= Required work =
For the data below, restate word for word only the lines from the line containing "to 455.94) |" through the line containing "The edit cost 0.59% of the run time.", both ends included.

Provided records: Begin

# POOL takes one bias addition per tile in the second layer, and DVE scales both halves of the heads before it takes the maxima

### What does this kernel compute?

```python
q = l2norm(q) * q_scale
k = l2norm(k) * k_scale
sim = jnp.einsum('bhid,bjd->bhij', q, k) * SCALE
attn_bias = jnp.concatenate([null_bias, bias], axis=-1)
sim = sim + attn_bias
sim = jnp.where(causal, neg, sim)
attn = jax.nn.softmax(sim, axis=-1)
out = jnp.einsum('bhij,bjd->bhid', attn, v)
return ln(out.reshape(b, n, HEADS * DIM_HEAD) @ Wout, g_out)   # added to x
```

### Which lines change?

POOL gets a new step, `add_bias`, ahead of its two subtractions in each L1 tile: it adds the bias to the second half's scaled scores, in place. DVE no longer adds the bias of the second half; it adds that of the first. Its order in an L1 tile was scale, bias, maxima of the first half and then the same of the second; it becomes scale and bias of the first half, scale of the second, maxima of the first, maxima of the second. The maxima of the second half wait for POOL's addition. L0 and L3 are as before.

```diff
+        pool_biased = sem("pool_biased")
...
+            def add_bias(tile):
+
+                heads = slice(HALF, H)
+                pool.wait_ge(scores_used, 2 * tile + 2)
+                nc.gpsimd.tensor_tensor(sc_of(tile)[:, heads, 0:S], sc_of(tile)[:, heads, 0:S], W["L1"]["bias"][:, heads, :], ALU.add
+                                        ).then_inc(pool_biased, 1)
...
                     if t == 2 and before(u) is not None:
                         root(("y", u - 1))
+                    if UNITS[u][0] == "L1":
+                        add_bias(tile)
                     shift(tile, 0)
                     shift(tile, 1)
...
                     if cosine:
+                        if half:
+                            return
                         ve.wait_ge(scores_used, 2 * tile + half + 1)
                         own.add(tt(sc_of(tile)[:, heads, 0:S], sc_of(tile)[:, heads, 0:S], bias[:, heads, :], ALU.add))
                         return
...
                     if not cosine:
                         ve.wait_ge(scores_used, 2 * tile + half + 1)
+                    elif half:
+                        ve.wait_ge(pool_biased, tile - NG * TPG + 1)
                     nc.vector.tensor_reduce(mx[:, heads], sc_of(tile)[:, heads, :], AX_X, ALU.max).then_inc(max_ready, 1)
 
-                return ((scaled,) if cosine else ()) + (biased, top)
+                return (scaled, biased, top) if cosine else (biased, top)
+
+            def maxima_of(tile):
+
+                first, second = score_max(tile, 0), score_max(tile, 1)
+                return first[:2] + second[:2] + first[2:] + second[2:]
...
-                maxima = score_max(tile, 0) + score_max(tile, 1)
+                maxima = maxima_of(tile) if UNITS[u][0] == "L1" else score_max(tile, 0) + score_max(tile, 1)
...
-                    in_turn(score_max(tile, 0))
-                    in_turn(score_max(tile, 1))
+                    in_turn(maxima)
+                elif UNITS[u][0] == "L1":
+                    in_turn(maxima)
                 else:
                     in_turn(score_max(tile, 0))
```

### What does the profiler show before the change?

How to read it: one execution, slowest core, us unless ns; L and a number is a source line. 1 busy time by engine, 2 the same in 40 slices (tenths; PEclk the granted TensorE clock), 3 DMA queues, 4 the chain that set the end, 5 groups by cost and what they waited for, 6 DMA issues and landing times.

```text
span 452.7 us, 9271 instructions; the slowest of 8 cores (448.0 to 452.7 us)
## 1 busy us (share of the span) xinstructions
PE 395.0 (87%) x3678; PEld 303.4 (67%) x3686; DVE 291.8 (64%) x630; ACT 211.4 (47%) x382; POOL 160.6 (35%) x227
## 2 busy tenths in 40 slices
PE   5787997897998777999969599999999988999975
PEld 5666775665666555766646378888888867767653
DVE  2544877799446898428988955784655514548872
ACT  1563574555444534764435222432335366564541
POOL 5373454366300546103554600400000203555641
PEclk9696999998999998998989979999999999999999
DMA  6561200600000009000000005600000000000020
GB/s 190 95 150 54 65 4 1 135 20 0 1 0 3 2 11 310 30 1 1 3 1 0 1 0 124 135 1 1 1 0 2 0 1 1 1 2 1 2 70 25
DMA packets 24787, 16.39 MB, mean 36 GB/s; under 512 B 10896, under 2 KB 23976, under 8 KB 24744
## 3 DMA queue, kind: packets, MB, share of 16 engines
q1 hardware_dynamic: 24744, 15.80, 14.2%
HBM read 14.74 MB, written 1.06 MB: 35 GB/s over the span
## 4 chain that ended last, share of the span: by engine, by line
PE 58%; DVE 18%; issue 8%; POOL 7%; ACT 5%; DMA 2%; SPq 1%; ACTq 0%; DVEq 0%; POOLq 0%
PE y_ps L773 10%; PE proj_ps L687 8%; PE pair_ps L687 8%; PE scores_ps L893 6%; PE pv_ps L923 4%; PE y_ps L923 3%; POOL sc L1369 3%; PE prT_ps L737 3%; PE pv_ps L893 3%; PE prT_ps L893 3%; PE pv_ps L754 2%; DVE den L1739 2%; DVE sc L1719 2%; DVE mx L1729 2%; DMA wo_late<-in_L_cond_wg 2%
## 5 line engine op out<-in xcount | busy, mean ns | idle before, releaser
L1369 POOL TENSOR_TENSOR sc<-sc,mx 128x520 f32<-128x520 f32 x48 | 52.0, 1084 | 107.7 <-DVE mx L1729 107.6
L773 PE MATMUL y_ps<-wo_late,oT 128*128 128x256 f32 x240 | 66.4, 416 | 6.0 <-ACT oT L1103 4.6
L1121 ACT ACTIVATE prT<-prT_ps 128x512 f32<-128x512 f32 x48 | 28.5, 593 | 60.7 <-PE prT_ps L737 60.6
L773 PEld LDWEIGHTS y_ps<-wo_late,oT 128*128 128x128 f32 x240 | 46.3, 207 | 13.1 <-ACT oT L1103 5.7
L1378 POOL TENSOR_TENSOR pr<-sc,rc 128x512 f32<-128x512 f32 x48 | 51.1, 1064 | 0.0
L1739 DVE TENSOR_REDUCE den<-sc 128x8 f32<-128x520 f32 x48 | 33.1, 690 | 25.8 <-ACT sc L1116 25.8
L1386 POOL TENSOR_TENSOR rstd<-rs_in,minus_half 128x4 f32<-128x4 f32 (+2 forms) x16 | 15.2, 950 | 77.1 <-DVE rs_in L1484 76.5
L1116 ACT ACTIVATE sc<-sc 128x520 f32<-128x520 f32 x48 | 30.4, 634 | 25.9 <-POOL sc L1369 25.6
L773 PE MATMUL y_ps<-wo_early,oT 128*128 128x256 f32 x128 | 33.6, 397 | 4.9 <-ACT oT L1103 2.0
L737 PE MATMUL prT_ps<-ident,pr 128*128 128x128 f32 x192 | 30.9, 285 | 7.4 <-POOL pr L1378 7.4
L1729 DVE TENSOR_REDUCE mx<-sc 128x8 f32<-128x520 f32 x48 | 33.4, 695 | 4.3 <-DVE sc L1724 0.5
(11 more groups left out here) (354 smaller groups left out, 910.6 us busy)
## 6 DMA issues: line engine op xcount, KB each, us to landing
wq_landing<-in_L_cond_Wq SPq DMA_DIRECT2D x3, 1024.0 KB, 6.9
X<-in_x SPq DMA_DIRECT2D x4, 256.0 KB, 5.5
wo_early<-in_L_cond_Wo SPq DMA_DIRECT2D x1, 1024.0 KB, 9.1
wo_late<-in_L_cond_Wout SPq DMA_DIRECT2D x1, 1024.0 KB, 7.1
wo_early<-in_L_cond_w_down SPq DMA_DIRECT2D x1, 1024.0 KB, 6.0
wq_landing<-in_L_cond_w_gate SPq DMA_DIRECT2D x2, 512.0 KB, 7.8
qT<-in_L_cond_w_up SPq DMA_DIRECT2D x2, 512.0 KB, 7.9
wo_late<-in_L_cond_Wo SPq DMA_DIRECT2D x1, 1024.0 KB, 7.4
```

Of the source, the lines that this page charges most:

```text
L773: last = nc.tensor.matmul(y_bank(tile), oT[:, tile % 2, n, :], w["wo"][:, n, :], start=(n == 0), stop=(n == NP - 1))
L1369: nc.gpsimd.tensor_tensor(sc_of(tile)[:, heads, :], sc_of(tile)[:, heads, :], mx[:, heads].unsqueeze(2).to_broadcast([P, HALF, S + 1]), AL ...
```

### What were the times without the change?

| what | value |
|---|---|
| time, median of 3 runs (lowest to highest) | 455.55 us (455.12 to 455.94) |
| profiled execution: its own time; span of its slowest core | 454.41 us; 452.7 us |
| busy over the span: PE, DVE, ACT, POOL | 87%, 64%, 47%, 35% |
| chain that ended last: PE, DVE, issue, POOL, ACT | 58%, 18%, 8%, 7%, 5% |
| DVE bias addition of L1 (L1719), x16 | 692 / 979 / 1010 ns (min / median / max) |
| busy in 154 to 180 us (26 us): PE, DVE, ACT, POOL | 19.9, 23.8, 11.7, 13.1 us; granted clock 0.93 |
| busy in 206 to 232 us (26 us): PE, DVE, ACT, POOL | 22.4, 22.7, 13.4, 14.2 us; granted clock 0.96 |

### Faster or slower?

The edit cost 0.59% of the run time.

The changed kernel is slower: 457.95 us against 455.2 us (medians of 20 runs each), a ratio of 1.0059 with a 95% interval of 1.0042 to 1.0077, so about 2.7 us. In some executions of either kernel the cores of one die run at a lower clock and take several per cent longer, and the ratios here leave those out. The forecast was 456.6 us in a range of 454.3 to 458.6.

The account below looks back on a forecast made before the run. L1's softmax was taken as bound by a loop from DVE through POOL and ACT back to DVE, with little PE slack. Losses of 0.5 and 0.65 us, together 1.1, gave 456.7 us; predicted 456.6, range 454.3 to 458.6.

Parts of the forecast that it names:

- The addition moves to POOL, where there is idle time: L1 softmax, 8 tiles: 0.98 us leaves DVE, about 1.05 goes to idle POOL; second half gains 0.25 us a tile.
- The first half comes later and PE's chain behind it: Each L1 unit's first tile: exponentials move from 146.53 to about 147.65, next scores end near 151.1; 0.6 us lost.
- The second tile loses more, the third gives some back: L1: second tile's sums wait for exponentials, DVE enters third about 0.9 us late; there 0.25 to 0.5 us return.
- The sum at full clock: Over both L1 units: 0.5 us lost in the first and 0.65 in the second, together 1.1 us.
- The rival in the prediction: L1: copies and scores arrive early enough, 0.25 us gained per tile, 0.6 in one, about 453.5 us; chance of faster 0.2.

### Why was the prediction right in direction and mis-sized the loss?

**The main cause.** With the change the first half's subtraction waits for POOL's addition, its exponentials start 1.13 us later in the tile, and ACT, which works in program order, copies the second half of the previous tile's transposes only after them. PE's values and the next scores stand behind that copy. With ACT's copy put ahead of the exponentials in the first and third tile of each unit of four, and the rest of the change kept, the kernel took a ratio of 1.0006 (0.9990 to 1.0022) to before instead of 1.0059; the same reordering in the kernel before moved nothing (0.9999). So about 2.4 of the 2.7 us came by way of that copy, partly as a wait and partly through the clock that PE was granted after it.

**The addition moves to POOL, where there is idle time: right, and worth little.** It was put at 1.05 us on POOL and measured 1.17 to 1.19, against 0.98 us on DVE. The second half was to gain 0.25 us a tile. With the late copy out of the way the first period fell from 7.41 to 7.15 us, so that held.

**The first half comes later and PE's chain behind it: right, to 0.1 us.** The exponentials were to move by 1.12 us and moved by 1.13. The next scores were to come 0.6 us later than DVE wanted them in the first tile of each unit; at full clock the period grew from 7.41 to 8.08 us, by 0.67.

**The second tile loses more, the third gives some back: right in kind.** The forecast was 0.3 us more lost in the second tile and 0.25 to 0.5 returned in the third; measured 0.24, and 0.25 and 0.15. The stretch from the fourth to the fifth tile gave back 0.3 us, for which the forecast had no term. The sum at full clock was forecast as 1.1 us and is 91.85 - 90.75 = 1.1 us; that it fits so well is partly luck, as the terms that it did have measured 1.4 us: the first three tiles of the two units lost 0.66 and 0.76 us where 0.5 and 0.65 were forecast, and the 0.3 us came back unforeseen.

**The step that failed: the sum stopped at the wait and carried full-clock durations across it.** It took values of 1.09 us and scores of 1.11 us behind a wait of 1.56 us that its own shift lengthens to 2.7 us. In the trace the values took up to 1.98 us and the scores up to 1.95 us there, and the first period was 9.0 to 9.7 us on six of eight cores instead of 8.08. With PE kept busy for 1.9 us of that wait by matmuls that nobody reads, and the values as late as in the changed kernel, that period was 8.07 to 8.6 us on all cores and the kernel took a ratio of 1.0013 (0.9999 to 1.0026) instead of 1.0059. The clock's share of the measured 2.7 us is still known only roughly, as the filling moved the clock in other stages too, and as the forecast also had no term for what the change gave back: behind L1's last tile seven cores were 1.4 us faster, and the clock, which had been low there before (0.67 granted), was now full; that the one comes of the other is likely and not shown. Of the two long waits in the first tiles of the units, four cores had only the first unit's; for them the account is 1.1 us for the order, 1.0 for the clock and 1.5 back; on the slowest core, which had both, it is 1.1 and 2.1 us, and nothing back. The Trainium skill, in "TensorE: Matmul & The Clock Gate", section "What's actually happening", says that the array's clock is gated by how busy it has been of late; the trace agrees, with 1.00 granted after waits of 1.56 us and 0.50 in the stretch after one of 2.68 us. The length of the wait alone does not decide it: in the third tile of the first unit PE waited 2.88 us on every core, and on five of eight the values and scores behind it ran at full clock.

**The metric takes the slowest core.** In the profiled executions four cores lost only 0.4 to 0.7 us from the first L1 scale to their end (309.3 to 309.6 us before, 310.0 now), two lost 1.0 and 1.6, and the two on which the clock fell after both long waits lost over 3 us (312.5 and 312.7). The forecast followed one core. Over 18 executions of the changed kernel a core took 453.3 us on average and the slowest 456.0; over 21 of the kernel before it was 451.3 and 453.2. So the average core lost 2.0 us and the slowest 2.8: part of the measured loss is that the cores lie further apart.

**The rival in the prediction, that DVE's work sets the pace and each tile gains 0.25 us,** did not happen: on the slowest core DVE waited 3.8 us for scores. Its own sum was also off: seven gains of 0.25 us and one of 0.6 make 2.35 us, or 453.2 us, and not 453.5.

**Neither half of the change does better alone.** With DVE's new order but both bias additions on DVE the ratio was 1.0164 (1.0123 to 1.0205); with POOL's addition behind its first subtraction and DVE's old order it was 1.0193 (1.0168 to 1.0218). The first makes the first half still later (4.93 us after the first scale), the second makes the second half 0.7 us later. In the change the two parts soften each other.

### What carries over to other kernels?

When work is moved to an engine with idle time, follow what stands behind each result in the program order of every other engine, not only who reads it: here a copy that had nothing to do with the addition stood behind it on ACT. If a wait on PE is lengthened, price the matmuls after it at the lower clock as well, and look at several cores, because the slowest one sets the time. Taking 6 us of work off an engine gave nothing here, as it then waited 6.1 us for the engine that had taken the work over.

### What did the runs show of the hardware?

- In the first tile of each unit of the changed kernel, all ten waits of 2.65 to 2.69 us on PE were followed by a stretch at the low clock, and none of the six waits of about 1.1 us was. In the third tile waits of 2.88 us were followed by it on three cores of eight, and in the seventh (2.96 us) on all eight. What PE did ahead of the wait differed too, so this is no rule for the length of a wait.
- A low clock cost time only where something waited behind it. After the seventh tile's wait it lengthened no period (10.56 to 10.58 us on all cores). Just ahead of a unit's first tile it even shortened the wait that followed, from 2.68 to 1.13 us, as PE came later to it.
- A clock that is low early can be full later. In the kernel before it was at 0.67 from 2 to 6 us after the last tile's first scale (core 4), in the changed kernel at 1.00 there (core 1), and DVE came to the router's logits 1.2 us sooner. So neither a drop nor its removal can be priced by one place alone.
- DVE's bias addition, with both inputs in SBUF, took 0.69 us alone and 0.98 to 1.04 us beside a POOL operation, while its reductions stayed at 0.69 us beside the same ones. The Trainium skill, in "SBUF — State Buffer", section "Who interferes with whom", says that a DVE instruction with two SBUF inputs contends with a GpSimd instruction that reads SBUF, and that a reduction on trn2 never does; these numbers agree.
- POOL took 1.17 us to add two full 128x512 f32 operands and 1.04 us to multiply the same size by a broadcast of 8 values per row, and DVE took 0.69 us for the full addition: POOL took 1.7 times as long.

Provided records: End

= Written answer =
| time, median of 3 runs (lowest to highest) | 455.55 us (455.12 to 455.94) |
| profiled execution: its own time; span of its slowest core | 454.41 us; 452.7 us |
| busy over the span: PE, DVE, ACT, POOL | 87%, 64%, 47%, 35% |
| chain that ended last: PE, DVE, issue, POOL, ACT | 58%, 18%, 8%, 7%, 5% |
| DVE bias addition of L1 (L1719), x16 | 692 / 979 / 1010 ns (min / median / max) |
| busy in 154 to 180 us (26 us): PE, DVE, ACT, POOL | 19.9, 23.8, 11.7, 13.1 us; granted clock 0.93 |
| busy in 206 to 232 us (26 us): PE, DVE, ACT, POOL | 22.4, 22.7, 13.4, 14.2 us; granted clock 0.96 |

### Faster or slower?

The edit cost 0.59% of the run time.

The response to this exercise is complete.